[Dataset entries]
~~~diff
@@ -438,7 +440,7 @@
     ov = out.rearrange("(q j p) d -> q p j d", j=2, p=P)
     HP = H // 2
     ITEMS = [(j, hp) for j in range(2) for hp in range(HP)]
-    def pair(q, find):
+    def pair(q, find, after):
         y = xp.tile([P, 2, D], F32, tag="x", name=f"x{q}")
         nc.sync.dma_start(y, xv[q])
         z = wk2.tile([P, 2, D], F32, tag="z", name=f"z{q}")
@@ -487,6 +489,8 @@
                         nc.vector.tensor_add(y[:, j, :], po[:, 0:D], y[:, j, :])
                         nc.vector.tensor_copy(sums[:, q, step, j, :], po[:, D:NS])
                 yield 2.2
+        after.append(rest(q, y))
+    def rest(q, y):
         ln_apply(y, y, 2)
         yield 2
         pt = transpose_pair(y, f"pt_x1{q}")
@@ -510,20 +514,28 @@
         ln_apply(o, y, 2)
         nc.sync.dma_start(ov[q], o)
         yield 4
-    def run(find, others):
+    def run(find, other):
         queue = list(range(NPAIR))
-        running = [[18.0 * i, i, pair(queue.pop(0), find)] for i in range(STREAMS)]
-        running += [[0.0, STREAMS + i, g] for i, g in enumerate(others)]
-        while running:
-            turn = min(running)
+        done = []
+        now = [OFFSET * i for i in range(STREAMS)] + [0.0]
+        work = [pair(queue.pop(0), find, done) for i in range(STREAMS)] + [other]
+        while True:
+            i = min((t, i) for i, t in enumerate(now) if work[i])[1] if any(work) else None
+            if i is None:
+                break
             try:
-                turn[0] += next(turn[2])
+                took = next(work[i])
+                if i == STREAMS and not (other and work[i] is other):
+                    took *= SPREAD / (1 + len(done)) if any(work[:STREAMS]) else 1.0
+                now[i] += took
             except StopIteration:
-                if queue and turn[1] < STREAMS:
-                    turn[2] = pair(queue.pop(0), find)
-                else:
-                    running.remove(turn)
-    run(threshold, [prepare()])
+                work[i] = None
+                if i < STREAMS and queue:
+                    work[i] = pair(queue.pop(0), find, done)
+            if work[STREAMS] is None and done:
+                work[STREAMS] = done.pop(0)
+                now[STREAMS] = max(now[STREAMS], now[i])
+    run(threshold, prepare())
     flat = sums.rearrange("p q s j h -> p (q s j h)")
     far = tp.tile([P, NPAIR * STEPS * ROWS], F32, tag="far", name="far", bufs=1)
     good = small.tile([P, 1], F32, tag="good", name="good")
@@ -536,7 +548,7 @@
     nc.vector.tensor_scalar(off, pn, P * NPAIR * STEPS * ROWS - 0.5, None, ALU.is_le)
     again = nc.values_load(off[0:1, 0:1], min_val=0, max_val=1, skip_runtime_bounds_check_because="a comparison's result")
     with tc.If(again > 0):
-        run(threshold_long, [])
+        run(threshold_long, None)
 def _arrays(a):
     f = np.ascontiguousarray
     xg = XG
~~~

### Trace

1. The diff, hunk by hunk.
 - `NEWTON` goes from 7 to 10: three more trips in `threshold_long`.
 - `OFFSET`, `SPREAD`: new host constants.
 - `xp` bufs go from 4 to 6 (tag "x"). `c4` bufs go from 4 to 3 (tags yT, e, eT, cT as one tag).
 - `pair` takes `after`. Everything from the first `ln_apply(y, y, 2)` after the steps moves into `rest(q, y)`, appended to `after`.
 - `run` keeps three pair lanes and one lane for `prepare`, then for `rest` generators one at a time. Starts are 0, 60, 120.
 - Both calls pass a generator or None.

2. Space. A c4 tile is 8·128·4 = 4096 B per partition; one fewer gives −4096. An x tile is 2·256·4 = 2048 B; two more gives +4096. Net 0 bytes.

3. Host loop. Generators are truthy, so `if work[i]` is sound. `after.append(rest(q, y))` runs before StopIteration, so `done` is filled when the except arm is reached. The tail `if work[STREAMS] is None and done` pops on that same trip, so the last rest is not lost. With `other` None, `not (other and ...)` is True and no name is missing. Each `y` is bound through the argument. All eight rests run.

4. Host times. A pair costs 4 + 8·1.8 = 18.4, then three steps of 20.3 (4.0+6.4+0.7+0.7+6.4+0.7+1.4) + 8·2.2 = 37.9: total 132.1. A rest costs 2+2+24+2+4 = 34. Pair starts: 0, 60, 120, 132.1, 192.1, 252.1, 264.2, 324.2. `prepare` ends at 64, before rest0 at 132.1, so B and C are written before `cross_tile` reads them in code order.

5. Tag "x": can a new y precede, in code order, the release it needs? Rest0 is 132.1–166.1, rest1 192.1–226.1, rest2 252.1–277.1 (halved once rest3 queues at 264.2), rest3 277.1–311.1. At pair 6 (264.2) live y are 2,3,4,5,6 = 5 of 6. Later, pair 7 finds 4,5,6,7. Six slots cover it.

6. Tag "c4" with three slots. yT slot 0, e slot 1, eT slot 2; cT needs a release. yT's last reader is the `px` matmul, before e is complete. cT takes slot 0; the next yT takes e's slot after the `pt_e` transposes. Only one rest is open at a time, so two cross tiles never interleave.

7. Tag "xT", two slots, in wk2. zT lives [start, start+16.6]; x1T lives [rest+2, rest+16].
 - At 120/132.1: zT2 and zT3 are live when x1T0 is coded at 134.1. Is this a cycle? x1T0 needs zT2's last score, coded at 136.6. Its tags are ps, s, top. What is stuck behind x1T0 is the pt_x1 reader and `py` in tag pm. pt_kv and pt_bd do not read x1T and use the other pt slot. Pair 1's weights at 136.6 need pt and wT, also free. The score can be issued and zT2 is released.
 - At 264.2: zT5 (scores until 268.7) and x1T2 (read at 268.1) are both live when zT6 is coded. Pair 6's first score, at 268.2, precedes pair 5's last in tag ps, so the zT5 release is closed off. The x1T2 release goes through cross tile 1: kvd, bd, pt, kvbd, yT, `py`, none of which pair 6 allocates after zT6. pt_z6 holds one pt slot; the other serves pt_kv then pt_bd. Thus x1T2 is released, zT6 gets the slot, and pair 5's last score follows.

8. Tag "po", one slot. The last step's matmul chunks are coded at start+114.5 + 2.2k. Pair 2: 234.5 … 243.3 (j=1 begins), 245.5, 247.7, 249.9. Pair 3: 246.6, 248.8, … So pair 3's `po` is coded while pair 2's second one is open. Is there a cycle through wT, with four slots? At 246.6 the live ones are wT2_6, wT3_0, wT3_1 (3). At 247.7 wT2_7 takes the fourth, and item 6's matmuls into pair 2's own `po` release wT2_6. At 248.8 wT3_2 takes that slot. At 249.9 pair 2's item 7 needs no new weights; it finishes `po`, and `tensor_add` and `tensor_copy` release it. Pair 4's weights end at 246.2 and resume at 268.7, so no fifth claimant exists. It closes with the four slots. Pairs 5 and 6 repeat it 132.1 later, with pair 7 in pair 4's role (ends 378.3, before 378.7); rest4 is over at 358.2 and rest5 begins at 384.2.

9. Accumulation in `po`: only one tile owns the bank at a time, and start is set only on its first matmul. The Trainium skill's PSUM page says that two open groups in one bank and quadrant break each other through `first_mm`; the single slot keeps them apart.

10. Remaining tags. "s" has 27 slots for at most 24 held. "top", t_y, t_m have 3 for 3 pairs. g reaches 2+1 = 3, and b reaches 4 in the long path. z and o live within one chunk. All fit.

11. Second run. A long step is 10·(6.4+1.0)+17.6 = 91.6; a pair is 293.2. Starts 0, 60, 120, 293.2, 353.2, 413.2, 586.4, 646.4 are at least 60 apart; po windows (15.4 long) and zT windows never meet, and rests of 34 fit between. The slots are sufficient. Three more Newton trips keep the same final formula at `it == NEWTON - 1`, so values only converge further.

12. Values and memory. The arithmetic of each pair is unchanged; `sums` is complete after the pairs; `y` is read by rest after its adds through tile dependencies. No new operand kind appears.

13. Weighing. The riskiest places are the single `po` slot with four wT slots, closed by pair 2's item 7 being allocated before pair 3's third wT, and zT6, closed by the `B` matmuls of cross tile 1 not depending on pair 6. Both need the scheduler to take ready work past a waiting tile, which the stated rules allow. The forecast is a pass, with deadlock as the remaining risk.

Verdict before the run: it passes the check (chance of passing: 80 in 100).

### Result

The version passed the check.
---
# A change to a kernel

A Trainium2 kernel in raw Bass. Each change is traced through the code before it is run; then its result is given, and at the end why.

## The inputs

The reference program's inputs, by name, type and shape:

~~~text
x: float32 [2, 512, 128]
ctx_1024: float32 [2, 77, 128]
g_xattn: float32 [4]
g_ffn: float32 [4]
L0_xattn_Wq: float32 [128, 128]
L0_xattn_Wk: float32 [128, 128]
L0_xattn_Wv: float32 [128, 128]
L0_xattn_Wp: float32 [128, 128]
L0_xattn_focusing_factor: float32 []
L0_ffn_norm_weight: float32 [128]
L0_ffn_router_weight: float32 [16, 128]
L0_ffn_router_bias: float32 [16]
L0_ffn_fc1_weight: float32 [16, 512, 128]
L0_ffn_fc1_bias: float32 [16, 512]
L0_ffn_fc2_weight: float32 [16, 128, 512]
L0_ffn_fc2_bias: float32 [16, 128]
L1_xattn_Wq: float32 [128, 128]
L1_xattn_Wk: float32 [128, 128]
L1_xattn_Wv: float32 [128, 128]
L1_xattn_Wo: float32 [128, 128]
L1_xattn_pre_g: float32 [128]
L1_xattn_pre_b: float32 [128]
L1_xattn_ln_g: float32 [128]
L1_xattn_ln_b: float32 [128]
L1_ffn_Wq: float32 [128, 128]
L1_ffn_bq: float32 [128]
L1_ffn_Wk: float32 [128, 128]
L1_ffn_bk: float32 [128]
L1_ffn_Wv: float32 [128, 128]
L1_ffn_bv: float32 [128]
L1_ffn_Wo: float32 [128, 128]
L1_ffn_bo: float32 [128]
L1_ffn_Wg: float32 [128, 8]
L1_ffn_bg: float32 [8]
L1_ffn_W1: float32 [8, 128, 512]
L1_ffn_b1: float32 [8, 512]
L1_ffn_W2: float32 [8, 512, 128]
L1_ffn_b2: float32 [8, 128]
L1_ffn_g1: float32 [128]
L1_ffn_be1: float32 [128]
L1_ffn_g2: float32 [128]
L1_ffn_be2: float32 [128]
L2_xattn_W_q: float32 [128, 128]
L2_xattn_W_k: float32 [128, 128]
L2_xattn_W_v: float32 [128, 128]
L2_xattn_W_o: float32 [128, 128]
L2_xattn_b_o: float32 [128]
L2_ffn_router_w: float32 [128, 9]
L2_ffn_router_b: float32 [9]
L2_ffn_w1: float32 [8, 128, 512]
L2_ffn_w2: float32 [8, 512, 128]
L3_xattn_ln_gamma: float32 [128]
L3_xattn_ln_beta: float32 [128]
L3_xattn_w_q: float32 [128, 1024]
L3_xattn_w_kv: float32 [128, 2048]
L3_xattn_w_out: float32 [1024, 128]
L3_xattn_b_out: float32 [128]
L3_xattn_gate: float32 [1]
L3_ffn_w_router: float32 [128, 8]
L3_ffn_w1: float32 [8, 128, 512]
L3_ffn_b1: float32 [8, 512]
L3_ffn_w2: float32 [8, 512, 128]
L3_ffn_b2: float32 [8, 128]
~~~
...
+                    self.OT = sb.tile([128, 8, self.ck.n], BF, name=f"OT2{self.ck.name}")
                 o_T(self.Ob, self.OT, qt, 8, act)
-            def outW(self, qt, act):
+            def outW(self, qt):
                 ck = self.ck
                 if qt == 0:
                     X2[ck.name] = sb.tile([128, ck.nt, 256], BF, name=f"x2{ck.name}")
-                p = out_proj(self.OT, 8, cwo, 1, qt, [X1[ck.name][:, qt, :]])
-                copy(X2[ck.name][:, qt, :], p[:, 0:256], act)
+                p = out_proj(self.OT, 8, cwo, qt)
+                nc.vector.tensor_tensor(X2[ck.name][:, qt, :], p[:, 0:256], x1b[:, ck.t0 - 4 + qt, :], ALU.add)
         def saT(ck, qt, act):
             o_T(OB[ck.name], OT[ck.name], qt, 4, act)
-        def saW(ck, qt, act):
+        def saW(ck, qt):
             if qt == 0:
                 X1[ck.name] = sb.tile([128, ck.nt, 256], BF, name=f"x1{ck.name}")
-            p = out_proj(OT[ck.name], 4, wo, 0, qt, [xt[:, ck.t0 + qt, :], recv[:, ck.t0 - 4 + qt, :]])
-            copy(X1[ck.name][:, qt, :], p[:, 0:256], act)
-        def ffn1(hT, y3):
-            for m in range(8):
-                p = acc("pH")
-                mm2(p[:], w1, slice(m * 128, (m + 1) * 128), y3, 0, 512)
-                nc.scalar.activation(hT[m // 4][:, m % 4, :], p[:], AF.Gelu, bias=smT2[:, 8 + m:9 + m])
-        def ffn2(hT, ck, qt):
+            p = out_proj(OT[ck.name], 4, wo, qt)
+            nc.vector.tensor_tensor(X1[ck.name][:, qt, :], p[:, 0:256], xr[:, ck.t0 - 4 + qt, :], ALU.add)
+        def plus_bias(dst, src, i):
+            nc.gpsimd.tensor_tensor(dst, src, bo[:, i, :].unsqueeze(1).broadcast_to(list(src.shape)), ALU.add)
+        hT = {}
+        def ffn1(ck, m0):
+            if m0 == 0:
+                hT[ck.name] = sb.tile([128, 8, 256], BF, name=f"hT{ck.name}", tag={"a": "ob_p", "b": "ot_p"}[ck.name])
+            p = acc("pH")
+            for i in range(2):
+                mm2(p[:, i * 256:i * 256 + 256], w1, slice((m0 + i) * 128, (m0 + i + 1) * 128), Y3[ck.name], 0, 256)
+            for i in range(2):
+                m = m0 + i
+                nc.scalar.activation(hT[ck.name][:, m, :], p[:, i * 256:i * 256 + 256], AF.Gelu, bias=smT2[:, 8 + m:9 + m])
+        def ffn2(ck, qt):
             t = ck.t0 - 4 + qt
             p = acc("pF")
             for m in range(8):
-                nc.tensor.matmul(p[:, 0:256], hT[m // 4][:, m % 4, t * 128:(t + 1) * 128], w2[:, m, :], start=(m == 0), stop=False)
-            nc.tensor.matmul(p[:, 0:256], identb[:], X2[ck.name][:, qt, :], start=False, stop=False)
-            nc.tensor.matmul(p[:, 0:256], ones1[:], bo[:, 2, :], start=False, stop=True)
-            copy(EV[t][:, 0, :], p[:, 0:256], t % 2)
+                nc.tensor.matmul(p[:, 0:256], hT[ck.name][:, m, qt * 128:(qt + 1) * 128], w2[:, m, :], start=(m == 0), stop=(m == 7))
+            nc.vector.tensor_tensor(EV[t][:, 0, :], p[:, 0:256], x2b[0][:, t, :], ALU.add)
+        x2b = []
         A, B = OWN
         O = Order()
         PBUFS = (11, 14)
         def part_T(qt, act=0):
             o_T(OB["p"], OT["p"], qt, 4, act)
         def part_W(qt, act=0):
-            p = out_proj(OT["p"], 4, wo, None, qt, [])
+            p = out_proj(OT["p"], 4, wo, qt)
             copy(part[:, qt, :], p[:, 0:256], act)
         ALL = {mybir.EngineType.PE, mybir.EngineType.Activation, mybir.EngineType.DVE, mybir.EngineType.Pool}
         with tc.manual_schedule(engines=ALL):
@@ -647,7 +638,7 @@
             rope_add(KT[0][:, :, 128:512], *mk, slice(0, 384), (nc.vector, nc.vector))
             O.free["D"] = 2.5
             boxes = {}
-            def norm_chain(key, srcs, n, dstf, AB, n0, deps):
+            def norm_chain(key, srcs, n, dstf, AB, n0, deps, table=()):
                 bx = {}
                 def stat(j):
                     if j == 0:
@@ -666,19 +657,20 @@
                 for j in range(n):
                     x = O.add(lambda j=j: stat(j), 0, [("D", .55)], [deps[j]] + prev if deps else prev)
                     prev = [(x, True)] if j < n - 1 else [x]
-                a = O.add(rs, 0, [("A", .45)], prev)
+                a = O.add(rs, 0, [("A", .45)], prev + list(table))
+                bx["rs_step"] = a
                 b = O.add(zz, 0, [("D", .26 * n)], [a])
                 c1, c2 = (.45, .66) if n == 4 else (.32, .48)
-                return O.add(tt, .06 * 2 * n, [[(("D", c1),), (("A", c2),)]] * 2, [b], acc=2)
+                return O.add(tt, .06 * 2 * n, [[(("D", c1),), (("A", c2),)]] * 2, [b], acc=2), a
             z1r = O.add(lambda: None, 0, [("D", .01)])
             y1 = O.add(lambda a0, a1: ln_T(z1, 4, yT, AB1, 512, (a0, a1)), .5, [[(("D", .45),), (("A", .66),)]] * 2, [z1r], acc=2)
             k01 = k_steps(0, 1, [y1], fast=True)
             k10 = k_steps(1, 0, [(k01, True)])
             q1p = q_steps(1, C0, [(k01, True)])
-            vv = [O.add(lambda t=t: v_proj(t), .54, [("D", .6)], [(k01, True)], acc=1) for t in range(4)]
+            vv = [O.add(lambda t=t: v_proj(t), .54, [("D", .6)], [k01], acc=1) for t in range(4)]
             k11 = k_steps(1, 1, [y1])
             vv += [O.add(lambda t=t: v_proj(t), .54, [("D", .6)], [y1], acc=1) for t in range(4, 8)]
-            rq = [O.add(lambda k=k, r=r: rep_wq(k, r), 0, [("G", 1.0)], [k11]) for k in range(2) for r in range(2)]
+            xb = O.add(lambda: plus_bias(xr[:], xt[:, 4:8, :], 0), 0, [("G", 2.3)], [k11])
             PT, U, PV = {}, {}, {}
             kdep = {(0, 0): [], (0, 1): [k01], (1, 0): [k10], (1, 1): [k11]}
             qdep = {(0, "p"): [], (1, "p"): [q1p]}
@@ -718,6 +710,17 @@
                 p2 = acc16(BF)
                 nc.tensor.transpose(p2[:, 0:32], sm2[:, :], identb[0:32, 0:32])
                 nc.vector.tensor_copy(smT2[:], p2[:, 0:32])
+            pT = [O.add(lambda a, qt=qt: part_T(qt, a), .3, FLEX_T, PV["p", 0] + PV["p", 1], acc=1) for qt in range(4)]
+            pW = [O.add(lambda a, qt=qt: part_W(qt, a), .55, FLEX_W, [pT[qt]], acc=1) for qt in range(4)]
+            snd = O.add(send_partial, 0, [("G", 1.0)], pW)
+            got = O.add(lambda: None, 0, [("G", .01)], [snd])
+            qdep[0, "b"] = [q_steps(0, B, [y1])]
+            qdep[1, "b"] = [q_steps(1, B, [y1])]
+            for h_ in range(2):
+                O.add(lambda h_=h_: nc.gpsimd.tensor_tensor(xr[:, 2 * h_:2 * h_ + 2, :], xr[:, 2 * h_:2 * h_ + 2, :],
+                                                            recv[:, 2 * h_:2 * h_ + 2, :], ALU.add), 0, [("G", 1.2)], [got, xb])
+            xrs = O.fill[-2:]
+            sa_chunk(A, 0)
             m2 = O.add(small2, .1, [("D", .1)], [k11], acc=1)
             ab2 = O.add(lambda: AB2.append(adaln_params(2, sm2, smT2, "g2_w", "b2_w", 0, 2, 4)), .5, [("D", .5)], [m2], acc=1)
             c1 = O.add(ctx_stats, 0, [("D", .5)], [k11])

→ TASK:
Reproduce the lines of the entries above from the one with "10. Remaining tags." to the one with "12. Values and", both included, exactly and without any other line.

→ ANSWER TO THIS TASK:
10. Remaining tags. "s" has 27 slots for at most 24 held. "top", t_y, t_m have 3 for 3 pairs. g reaches 2+1 = 3, and b reaches 4 in the long path. z and o live within one chunk. All fit.

11. Second run. A long step is 10·(6.4+1.0)+17.6 = 91.6; a pair is 293.2. Starts 0, 60, 120, 293.2, 353.2, 413.2, 586.4, 646.4 are at least 60 apart; po windows (15.4 long) and zT windows never meet, and rests of 34 fit between. The slots are sufficient. Three more Newton trips keep the same final formula at `it == NEWTON - 1`, so values only converge further.

12. Values and memory. The arithmetic of each pair is unchanged; `sums` is complete after the pairs; `y` is read by rest after its adds through tile dependencies. No new operand kind appears.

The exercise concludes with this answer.